The Board of Directors of Simonds Farsons Cisk plc (the "Company") has on Wednesday 24 th April 2013 met and approved for publication the financial statements of the Company for the year ended 31st January 2013, and resolved to propose the same for the approval of the shareholders at the forthcoming Annual General Meeting of the Company to be held on 20th June, 2013.
A Preliminary Statement of Annual Results for the year ended 31st January 2013 is attached herewith and is available to the public on website www.farsons.com.
The Board of Directors of Simonds Farsons Cisk plc has resolved to recommend for the approval of the Annual General Meeting the distribution, out of tax exempt profits, of a final net dividend of €2,100,000, that is €0.07 per ordinary share of €0.30, to be paid by not later than 21st June 2013.

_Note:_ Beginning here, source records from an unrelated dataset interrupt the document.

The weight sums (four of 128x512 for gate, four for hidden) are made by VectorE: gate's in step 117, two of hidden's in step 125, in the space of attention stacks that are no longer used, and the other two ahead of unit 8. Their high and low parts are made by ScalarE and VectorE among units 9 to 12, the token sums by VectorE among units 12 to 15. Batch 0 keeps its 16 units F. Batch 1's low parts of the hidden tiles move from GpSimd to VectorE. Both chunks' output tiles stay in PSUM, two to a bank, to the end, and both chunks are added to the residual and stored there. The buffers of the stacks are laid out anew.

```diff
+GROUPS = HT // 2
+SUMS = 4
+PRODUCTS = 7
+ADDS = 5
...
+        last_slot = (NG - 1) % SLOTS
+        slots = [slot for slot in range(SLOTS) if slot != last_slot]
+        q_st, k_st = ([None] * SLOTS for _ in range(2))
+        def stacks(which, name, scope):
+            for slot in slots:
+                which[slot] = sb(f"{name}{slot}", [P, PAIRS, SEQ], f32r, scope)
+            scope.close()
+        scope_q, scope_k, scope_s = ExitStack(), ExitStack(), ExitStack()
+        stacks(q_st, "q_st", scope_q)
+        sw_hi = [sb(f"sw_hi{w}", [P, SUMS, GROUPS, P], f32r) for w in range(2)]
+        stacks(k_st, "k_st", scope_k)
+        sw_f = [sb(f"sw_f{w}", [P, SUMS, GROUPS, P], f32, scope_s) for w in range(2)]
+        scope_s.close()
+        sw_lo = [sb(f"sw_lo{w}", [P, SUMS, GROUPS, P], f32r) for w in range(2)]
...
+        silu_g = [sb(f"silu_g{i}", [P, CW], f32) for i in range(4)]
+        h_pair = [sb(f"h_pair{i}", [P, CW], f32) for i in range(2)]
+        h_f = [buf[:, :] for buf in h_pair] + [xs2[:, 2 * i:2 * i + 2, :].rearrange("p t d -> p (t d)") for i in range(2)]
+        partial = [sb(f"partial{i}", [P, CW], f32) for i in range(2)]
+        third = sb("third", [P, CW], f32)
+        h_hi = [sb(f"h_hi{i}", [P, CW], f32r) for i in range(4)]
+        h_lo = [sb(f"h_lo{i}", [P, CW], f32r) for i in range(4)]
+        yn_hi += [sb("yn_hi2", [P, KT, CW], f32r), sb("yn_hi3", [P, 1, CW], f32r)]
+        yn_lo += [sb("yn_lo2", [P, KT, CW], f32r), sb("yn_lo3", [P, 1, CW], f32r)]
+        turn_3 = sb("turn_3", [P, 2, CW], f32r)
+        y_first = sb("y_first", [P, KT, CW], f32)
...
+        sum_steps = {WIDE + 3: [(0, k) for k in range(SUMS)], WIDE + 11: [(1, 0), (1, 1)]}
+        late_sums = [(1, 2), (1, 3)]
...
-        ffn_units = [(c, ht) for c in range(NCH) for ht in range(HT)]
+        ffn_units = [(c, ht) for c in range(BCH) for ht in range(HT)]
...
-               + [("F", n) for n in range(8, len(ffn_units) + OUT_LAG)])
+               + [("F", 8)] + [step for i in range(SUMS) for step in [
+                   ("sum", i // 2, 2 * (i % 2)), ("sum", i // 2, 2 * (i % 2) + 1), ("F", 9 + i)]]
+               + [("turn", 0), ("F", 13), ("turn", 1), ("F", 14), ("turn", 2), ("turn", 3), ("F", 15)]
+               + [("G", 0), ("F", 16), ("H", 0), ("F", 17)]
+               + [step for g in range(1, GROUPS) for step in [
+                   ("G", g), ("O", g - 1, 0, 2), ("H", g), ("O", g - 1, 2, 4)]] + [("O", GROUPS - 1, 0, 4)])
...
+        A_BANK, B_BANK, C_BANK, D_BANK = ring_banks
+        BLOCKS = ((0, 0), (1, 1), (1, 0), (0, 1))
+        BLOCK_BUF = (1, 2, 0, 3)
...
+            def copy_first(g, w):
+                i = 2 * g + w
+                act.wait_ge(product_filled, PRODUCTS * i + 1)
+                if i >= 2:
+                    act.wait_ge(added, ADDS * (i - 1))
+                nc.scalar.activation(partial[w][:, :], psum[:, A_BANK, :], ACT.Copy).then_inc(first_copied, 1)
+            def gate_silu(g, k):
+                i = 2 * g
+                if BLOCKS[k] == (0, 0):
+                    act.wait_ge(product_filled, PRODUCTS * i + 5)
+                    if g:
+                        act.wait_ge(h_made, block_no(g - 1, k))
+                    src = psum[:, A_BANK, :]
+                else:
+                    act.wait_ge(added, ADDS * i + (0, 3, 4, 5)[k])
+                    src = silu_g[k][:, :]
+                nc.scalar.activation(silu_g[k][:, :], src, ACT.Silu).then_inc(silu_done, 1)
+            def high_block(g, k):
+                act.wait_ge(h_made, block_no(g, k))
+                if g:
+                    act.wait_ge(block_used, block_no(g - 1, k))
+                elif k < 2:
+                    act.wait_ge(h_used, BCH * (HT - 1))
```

An interim net dividend of €400,000 that is €0.0133 per ordinary share was approved at the Board Meeting held on 26 th September 2012 and distributed on 19th October 2012. Therefore the total net dividend to the ordinary shareholders relating to the financial year ended 31st January 2013 amounts to €2,500,000, that is €0.0833 per ordinary share.
The Board of Directors has established 21st May 2013 as the Effective Date on which all shareholders, then on the register of members, shall be entitled to receive notice of and attend the Annual General Meeting, be paid dividends declared by the General Meeting and appoint directors or vote at the election of Directors.
Unquote
Antoinette Caruana Company Secretary
24 th April, 2013
The group has registered a record performance during the financial year ending 31 January 2013, with profit before tax surpassing last year's comparative figure of €5,080,000 by 28% to reach €6,481,000.
Group turnover increased by 9% to reach €77,180,000, with increases being registered in all segments in which the group operates. In particular, the importation of food and beverages registered the highest growth in turnover, while the manufacturing operation registered the highest improvement in profitability. Whilst the gross profit for the group reached record levels at €28 million, exceeding last year by 10%, the group managed to contain its selling, distribution and administrative costs at 26% of its turnover compared to 27% attained during the previous financial year, despite a material increase in impairment provisions on receivables following a group-wide decision to adopt a more prudent approach.
Although competition remains intense, buoyant tourism, a prolonged hot summer and Euro Cup activities were all factors which helped boost demand. The performance of Cisk and Kinnie were instrumental to the increased turnover and profitability of the core segment. The excellence in quality coupled with focused marketing and sales initiatives continued to support the positive results from these brands.
The beverage importation division also posted an encouraging performance with notable increases in spirits and energy drinks. On the other hand, the food importation arm is going through a period of reorganisation and consolidation in the light of market realities, where the private label concept has become an acceptable alternative and has consolidated and expanded further.
The franchised foods retail establishments registered improved turnover and profitability with increased sales in all three franchises. Performance of the KFC brand surpassed expectations, and excelled both in terms of turnover and profitability.
The group's statement of financial position remains strong and the net asset base continued to improve by €3,739,000 to reach €91,925,000 (2012: €88,186,000). Shareholders' funds finance 61% (2012: 60%) of the group's total assets, while EBITDA (earnings before interest, tax, depreciation and amortisation) increased to €13,983,000, representing a marked improvement of 22% over the previous year.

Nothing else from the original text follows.